ACTIVITY:
Of the entries below, restate word for word only the section that runs from the line with "6. kv with 3" to the line with "7. v with 2", counting both ends.

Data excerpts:

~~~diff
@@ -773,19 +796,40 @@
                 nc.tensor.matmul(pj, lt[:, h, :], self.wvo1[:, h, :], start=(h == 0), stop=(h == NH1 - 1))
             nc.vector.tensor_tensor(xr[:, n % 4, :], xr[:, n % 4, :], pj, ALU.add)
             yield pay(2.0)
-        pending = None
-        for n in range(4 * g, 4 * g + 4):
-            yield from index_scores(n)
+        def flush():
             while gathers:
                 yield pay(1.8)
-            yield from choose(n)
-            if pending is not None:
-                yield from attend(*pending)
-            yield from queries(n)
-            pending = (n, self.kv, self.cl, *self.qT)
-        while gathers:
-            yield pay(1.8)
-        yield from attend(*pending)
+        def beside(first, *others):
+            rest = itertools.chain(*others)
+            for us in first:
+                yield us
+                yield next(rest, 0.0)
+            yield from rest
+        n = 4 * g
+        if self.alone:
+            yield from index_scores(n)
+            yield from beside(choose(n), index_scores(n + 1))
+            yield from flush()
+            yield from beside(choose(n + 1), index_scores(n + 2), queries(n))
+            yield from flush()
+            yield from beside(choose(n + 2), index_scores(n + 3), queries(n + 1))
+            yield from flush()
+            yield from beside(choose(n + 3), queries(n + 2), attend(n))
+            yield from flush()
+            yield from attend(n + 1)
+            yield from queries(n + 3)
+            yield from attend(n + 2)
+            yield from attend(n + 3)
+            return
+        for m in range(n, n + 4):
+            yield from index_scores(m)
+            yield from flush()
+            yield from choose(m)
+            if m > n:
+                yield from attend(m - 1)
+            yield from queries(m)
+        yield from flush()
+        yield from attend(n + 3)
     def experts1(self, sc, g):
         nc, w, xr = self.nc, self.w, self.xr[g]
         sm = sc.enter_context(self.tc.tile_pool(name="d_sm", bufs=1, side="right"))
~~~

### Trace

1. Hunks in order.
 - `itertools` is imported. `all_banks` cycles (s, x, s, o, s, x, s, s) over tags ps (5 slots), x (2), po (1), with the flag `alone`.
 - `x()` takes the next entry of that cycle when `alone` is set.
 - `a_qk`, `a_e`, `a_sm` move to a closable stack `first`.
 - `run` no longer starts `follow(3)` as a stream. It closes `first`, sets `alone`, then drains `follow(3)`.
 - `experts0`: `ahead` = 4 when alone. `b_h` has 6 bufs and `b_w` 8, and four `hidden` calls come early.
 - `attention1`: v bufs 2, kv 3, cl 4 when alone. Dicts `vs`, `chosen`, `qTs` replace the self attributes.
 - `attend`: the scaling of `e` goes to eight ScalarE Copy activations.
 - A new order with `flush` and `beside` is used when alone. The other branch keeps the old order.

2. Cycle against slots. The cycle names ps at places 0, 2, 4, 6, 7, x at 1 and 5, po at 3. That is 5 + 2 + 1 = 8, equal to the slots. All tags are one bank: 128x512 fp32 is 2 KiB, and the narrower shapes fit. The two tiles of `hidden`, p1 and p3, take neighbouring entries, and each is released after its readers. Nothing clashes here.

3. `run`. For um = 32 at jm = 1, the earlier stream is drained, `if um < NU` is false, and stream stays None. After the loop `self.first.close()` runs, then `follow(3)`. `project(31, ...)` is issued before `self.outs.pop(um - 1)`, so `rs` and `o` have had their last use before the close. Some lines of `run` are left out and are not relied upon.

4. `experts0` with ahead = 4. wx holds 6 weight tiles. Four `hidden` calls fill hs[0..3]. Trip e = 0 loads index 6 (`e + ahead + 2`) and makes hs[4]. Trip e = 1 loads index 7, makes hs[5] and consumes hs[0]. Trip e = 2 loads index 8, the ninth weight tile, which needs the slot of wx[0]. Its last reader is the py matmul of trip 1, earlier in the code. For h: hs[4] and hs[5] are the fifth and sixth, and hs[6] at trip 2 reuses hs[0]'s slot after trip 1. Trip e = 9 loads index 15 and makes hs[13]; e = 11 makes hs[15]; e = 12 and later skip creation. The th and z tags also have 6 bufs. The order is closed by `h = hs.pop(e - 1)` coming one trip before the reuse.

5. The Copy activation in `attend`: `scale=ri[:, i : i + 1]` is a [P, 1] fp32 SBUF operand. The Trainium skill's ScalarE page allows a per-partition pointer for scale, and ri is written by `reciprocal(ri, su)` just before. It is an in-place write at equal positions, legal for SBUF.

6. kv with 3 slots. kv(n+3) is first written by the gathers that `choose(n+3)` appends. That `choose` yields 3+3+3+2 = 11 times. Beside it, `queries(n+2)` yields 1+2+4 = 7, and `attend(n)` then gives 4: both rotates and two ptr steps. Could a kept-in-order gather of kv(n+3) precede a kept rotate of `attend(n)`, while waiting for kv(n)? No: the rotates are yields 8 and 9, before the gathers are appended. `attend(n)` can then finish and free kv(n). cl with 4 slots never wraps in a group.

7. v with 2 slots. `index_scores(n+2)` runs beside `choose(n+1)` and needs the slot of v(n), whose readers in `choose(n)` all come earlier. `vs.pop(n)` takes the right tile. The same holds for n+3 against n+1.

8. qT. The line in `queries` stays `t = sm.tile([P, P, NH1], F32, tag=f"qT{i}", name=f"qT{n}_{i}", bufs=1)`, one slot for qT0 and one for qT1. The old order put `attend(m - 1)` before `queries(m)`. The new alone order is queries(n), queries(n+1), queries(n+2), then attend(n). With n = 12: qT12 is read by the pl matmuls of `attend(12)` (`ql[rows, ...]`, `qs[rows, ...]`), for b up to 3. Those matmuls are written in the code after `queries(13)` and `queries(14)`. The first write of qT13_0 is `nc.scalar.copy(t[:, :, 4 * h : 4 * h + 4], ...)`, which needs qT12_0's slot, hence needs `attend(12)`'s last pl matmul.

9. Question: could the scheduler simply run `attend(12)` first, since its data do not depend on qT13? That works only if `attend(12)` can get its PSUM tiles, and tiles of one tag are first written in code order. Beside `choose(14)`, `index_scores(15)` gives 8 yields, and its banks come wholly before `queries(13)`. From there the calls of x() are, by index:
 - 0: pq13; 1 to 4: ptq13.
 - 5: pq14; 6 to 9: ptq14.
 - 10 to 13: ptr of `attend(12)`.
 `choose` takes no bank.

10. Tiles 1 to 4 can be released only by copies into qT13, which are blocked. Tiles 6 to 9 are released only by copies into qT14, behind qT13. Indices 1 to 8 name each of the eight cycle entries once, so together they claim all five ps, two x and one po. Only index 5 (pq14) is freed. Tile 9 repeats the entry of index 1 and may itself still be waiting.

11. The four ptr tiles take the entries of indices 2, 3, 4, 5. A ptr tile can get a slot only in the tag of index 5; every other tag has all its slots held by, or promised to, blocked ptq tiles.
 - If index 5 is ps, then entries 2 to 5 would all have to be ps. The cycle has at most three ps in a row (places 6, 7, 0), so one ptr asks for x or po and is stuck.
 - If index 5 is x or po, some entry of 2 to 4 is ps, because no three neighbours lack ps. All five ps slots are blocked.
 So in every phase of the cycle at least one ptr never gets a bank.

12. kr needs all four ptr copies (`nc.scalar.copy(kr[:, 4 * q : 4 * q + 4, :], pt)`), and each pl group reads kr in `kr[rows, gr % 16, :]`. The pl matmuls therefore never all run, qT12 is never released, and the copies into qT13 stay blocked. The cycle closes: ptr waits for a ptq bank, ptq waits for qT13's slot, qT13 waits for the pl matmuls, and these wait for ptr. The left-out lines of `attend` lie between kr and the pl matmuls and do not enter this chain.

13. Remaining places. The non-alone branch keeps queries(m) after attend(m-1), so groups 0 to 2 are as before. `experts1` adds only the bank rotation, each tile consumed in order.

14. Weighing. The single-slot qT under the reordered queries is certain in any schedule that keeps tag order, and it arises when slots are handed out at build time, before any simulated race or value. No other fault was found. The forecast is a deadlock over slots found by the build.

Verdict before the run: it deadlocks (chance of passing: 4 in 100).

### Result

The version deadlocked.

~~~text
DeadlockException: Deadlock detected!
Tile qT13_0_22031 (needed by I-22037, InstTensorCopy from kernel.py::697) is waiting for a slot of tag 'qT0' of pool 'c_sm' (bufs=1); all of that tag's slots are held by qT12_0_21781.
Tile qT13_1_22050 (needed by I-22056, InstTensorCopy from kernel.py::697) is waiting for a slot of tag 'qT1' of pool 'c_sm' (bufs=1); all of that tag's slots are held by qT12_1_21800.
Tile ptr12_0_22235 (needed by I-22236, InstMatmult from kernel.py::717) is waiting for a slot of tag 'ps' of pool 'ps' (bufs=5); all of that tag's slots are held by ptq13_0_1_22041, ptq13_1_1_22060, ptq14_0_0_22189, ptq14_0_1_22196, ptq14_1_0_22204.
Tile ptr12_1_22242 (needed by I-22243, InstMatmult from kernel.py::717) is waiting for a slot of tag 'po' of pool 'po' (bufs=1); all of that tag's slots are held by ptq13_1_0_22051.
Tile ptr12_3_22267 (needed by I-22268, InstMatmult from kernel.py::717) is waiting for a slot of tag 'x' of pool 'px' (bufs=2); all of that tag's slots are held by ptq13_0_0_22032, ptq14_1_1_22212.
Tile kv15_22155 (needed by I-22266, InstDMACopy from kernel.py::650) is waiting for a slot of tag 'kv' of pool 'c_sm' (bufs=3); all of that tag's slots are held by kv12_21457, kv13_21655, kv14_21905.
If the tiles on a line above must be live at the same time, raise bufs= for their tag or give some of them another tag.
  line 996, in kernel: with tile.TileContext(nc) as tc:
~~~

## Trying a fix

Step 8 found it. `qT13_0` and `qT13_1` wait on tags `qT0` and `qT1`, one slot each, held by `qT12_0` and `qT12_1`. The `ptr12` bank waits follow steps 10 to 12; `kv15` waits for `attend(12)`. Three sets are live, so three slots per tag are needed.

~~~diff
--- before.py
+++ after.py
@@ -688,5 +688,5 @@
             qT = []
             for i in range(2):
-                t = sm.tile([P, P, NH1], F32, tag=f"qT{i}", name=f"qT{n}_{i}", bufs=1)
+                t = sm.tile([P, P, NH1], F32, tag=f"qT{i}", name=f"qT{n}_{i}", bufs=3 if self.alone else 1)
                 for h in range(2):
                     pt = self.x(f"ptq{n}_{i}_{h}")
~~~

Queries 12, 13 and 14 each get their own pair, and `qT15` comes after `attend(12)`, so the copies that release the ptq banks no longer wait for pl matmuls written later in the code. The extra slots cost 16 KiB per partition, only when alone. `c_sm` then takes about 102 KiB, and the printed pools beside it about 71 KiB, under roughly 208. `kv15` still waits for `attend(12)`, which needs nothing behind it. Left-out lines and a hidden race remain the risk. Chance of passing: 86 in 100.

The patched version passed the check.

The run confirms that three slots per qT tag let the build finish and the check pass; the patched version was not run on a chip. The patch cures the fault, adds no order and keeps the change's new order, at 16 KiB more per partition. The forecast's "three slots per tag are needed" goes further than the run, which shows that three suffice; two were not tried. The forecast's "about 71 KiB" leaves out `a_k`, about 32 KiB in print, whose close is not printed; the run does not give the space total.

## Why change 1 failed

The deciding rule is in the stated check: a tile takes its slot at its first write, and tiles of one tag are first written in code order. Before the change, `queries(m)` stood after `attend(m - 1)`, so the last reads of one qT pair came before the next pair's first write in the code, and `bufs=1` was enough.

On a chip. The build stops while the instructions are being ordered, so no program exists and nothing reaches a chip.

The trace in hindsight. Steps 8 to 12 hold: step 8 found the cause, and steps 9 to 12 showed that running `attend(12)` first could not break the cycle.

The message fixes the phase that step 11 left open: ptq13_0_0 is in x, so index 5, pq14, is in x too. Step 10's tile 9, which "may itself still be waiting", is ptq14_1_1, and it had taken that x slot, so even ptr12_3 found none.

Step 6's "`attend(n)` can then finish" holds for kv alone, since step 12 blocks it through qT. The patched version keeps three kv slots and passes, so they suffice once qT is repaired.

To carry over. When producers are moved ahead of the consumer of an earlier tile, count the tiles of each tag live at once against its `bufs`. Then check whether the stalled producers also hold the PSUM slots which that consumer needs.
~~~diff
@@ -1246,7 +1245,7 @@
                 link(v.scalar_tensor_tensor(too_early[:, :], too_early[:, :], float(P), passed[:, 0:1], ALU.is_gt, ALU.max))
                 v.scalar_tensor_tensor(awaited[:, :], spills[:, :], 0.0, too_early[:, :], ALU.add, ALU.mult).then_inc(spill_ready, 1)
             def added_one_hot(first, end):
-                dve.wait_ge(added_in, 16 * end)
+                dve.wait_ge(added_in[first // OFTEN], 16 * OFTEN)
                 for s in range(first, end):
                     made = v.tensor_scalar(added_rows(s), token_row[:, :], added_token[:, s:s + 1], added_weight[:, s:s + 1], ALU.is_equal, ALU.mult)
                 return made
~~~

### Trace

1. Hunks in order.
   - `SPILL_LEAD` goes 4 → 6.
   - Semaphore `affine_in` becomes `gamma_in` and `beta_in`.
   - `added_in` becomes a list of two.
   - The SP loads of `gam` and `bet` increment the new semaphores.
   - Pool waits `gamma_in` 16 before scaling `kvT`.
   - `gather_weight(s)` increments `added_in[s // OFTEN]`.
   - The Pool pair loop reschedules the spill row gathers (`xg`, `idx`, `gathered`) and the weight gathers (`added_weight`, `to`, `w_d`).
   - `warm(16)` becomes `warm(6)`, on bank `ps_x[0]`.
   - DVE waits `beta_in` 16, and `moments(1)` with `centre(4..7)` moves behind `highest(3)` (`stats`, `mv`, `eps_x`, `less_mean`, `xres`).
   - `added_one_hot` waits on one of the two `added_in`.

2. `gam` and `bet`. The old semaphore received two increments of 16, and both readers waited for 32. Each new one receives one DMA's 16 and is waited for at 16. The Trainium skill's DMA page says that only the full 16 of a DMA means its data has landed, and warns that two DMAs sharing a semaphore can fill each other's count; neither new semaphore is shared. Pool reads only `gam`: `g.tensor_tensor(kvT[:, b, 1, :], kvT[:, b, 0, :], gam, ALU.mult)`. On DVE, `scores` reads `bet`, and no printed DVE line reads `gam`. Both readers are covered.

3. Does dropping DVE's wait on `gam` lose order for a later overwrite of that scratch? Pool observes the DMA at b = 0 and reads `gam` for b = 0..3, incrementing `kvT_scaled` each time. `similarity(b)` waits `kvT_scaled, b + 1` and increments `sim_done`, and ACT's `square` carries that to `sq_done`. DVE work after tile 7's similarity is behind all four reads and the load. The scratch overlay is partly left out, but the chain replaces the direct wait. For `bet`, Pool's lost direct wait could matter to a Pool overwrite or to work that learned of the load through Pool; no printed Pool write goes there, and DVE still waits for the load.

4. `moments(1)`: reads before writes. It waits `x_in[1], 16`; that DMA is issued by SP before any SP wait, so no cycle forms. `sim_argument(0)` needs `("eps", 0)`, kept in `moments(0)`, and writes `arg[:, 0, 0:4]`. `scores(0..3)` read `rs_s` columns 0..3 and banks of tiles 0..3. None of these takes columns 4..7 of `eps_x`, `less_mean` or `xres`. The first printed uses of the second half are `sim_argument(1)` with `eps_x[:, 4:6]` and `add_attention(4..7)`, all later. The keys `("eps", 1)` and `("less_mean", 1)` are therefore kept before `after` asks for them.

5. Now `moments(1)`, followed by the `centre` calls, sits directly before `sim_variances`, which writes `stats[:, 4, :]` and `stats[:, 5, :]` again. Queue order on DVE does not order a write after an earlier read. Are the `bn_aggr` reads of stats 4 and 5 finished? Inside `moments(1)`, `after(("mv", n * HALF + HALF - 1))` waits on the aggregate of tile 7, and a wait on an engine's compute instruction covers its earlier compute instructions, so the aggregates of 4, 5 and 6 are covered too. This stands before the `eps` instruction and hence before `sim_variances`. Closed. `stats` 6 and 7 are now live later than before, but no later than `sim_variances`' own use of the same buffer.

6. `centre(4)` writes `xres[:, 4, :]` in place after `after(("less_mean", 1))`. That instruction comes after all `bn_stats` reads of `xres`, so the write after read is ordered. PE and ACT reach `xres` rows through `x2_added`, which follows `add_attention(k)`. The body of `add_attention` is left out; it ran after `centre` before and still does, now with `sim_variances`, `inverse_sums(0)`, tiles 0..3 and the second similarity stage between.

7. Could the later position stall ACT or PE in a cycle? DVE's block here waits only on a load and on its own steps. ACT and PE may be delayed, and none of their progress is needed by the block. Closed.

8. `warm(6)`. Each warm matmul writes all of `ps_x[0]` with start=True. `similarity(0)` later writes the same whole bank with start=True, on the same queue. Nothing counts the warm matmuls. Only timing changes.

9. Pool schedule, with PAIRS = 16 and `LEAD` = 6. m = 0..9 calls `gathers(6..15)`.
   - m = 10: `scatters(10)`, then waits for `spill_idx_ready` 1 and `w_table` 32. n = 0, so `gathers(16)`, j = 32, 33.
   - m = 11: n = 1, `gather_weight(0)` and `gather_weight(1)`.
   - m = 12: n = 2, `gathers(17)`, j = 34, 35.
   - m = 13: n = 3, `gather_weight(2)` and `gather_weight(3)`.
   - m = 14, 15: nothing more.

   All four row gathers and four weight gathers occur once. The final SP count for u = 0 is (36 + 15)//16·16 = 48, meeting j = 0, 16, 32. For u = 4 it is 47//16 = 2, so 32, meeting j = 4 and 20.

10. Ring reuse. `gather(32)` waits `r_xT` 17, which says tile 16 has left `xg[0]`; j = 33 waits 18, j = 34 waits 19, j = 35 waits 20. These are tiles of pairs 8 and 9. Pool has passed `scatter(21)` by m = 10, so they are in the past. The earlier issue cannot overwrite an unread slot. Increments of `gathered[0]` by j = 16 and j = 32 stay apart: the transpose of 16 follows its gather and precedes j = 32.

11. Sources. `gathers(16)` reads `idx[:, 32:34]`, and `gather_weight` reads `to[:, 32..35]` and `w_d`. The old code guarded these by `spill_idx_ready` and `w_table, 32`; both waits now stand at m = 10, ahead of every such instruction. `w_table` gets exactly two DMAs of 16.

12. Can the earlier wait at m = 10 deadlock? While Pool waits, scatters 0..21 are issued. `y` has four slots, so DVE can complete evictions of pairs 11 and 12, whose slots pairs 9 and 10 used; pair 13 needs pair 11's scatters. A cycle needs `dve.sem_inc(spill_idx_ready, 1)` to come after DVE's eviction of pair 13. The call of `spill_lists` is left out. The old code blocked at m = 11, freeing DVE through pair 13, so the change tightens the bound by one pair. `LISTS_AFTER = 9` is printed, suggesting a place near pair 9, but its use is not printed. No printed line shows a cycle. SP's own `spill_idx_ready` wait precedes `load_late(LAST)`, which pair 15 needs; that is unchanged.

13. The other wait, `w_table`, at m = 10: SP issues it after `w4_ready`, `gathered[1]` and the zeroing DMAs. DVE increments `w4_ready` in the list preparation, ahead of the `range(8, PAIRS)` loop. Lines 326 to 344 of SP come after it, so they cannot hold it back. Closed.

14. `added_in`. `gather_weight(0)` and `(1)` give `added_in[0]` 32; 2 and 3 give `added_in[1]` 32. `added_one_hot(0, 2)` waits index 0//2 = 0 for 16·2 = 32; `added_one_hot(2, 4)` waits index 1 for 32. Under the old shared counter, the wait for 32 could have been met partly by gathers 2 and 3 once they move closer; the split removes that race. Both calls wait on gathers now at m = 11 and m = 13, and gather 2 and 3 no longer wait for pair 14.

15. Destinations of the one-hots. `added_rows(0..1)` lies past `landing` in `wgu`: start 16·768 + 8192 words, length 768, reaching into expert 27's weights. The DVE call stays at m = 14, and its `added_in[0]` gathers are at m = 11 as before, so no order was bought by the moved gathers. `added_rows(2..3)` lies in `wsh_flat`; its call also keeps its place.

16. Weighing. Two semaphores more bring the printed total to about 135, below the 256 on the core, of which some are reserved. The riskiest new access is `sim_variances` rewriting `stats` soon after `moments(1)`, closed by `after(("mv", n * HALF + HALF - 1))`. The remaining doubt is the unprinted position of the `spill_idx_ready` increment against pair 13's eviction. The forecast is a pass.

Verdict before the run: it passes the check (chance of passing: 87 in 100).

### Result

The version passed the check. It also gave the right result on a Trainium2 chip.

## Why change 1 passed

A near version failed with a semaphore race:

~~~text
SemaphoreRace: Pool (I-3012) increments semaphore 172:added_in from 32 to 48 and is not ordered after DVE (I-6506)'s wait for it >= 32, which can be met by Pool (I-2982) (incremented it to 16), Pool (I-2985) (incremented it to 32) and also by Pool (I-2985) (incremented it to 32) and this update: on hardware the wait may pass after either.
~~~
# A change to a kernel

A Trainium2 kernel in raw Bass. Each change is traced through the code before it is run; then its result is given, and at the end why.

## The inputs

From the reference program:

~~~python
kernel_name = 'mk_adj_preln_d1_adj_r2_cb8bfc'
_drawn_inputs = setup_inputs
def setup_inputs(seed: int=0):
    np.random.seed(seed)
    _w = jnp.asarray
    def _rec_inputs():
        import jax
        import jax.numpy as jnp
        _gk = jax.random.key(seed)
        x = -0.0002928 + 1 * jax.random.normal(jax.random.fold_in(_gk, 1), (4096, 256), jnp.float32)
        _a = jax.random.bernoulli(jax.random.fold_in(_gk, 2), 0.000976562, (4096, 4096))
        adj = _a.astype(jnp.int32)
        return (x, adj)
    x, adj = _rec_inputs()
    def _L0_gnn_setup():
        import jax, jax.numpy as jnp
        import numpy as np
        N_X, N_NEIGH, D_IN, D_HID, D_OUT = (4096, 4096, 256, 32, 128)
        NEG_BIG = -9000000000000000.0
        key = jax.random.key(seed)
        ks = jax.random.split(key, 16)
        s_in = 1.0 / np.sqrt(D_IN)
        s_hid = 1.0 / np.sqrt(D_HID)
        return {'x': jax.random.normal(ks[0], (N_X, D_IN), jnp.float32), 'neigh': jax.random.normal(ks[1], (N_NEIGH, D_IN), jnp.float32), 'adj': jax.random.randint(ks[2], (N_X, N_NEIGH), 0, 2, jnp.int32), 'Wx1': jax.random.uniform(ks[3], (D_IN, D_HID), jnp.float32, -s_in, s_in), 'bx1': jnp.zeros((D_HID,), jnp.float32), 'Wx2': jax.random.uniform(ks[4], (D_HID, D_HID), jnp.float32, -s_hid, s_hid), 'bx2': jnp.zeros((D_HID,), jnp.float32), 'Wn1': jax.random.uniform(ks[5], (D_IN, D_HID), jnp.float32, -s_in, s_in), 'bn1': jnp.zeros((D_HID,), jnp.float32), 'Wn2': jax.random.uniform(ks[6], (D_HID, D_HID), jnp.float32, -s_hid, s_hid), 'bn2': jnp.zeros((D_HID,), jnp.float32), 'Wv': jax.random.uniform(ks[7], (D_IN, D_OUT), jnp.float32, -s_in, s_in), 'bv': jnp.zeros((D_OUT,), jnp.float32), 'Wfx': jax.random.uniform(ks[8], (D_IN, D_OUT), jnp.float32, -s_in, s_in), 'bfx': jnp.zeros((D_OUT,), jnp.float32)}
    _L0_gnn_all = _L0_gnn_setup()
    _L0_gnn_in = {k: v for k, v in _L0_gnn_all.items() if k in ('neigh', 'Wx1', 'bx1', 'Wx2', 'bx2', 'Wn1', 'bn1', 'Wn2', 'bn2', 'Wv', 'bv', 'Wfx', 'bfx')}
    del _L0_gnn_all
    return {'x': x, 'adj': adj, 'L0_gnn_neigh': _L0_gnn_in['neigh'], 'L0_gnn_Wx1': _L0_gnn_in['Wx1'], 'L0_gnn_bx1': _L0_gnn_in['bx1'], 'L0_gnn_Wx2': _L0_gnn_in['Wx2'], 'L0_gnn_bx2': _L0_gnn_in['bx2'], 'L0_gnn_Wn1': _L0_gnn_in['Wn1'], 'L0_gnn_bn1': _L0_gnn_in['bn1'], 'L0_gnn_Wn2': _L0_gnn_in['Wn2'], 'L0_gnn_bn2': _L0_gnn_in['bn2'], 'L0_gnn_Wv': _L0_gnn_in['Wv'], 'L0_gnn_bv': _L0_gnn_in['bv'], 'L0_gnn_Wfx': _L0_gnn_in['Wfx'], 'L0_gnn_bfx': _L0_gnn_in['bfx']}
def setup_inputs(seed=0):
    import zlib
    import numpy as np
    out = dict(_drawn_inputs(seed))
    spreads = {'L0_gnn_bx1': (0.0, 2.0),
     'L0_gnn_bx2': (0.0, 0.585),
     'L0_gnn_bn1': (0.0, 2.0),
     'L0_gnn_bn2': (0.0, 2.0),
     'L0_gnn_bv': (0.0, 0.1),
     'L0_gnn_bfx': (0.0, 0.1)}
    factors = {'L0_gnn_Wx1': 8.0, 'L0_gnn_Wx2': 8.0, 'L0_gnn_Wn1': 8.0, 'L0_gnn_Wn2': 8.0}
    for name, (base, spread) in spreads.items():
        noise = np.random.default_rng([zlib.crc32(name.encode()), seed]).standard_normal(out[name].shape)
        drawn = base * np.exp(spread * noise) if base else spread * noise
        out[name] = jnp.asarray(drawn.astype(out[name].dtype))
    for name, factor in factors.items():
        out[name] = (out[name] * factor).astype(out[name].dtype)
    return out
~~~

SOLUTION:
6. kv with 3 slots. kv(n+3) is first written by the gathers that `choose(n+3)` appends. That `choose` yields 3+3+3+2 = 11 times. Beside it, `queries(n+2)` yields 1+2+4 = 7, and `attend(n)` then gives 4: both rotates and two ptr steps. Could a kept-in-order gather of kv(n+3) precede a kept rotate of `attend(n)`, while waiting for kv(n)? No: the rotates are yields 8 and 9, before the gathers are appended. `attend(n)` can then finish and free kv(n). cl with 4 slots never wraps in a group.

7. v with 2 slots. `index_scores(n+2)` runs beside `choose(n+1)` and needs the slot of v(n), whose readers in `choose(n)` all come earlier. `vs.pop(n)` takes the right tile. The same holds for n+3 against n+1.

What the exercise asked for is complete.